■ What to work on ■
Give again, word for word, each line below starting at the one that contains "L0_ffn_gamma: float32 [256]" and ending at the one that contains "L1_ffn_b_gat: float32 [16]".

■ Provided entries ■
════
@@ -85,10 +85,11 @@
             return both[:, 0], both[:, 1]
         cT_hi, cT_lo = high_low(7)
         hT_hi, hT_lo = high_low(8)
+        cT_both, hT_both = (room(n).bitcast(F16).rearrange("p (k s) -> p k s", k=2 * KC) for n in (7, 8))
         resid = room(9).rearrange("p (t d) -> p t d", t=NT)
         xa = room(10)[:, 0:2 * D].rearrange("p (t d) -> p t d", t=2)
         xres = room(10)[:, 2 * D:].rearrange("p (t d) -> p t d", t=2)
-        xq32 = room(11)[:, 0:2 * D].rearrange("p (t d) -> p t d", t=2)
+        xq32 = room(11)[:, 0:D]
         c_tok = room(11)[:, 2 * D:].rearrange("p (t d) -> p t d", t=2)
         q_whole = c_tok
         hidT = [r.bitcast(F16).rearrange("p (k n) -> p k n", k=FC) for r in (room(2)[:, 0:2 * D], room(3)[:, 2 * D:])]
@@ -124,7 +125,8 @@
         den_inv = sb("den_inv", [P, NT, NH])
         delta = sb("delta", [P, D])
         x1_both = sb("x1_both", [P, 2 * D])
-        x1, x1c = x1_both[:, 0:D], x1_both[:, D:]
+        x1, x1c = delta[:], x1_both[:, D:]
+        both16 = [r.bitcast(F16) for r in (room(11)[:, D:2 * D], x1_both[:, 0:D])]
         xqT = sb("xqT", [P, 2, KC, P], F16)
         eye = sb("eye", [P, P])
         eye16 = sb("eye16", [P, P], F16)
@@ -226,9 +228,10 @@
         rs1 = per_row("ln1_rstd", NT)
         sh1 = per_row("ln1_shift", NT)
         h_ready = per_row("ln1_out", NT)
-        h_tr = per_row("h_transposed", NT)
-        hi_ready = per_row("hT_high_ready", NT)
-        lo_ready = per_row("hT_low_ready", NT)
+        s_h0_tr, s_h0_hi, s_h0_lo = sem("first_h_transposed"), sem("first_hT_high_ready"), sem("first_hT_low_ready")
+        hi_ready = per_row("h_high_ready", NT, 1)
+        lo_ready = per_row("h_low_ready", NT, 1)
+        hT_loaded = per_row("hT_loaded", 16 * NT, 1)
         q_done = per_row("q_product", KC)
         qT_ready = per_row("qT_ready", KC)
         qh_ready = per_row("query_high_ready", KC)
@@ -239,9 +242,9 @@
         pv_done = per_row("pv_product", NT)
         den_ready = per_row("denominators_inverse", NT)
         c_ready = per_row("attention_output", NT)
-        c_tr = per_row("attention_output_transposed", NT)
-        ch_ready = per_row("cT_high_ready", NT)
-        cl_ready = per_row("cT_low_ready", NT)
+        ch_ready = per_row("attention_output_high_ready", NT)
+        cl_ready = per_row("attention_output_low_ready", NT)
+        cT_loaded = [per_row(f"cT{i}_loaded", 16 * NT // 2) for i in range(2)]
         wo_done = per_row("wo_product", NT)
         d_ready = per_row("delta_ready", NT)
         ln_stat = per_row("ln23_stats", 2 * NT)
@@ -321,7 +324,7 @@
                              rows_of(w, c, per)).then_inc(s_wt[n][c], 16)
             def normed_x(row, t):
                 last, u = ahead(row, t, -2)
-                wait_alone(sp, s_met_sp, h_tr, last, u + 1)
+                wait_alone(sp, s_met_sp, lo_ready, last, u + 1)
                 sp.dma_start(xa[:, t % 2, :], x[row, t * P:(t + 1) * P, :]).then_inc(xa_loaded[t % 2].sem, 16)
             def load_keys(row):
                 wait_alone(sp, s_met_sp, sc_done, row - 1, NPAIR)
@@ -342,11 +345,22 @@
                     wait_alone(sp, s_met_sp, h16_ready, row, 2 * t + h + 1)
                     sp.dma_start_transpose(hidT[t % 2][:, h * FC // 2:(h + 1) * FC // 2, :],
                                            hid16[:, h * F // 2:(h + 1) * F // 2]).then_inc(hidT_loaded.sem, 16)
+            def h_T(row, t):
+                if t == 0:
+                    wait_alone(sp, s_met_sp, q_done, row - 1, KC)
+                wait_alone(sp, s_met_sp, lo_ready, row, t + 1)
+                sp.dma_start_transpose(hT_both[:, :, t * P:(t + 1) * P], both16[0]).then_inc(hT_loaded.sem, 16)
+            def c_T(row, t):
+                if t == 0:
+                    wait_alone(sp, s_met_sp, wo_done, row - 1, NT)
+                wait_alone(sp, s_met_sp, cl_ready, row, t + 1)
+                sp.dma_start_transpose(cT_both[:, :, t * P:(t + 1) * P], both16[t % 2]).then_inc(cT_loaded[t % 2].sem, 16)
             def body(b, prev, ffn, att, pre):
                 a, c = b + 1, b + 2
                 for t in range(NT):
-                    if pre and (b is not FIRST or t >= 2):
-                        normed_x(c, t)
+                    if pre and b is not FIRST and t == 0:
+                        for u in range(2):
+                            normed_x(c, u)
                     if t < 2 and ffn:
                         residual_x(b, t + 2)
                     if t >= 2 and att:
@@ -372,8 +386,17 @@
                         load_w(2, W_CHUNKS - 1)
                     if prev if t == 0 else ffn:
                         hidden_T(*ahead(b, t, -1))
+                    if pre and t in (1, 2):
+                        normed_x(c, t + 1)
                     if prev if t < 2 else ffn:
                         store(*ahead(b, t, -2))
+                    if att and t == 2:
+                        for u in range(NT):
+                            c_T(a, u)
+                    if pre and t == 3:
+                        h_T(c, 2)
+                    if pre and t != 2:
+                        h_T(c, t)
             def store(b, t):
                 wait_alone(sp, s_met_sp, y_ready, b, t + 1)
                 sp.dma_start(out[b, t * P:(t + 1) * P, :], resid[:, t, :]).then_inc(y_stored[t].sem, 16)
════
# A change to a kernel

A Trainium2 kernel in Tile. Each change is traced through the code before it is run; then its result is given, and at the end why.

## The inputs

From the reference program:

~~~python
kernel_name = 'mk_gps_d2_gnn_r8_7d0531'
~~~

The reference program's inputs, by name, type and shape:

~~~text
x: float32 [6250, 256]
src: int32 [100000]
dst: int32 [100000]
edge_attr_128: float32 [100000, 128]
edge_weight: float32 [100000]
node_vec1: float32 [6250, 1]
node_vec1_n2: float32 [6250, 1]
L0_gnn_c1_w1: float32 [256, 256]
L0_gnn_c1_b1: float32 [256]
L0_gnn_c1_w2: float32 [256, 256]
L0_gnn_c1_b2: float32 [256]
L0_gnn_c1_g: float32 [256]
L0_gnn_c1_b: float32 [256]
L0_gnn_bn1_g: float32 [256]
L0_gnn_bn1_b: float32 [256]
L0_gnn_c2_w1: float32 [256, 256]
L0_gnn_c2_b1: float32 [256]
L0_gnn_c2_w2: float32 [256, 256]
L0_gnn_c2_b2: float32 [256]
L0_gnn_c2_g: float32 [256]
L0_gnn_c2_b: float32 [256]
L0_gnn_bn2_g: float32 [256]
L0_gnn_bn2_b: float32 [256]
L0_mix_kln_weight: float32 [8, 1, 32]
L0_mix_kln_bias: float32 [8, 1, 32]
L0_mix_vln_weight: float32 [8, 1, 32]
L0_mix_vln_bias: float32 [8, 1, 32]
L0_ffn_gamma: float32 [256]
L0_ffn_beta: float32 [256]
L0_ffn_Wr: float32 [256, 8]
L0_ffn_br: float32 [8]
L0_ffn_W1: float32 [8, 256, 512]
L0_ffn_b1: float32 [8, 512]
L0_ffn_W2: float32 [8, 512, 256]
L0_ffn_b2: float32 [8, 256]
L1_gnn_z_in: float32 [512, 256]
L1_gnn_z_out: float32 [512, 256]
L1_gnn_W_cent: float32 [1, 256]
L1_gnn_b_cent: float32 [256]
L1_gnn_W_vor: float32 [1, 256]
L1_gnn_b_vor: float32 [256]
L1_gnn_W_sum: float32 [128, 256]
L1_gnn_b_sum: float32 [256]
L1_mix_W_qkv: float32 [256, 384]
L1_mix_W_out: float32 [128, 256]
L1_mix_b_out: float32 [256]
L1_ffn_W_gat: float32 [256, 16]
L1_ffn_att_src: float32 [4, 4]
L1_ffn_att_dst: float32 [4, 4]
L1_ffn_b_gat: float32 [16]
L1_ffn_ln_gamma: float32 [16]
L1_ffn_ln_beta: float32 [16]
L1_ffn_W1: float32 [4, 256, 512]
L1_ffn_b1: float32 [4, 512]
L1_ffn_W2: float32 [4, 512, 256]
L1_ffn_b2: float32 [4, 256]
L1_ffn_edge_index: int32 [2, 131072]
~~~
════
■ Output of the exercise ■
L0_ffn_gamma: float32 [256]
L0_ffn_beta: float32 [256]
L0_ffn_Wr: float32 [256, 8]
L0_ffn_br: float32 [8]
L0_ffn_W1: float32 [8, 256, 512]
L0_ffn_b1: float32 [8, 512]
L0_ffn_W2: float32 [8, 512, 256]
L0_ffn_b2: float32 [8, 256]
L1_gnn_z_in: float32 [512, 256]
L1_gnn_z_out: float32 [512, 256]
L1_gnn_W_cent: float32 [1, 256]
L1_gnn_b_cent: float32 [256]
L1_gnn_W_vor: float32 [1, 256]
L1_gnn_b_vor: float32 [256]
L1_gnn_W_sum: float32 [128, 256]
L1_gnn_b_sum: float32 [256]
L1_mix_W_qkv: float32 [256, 384]
L1_mix_W_out: float32 [128, 256]
L1_mix_b_out: float32 [256]
L1_ffn_W_gat: float32 [256, 16]
L1_ffn_att_src: float32 [4, 4]
L1_ffn_att_dst: float32 [4, 4]
L1_ffn_b_gat: float32 [16]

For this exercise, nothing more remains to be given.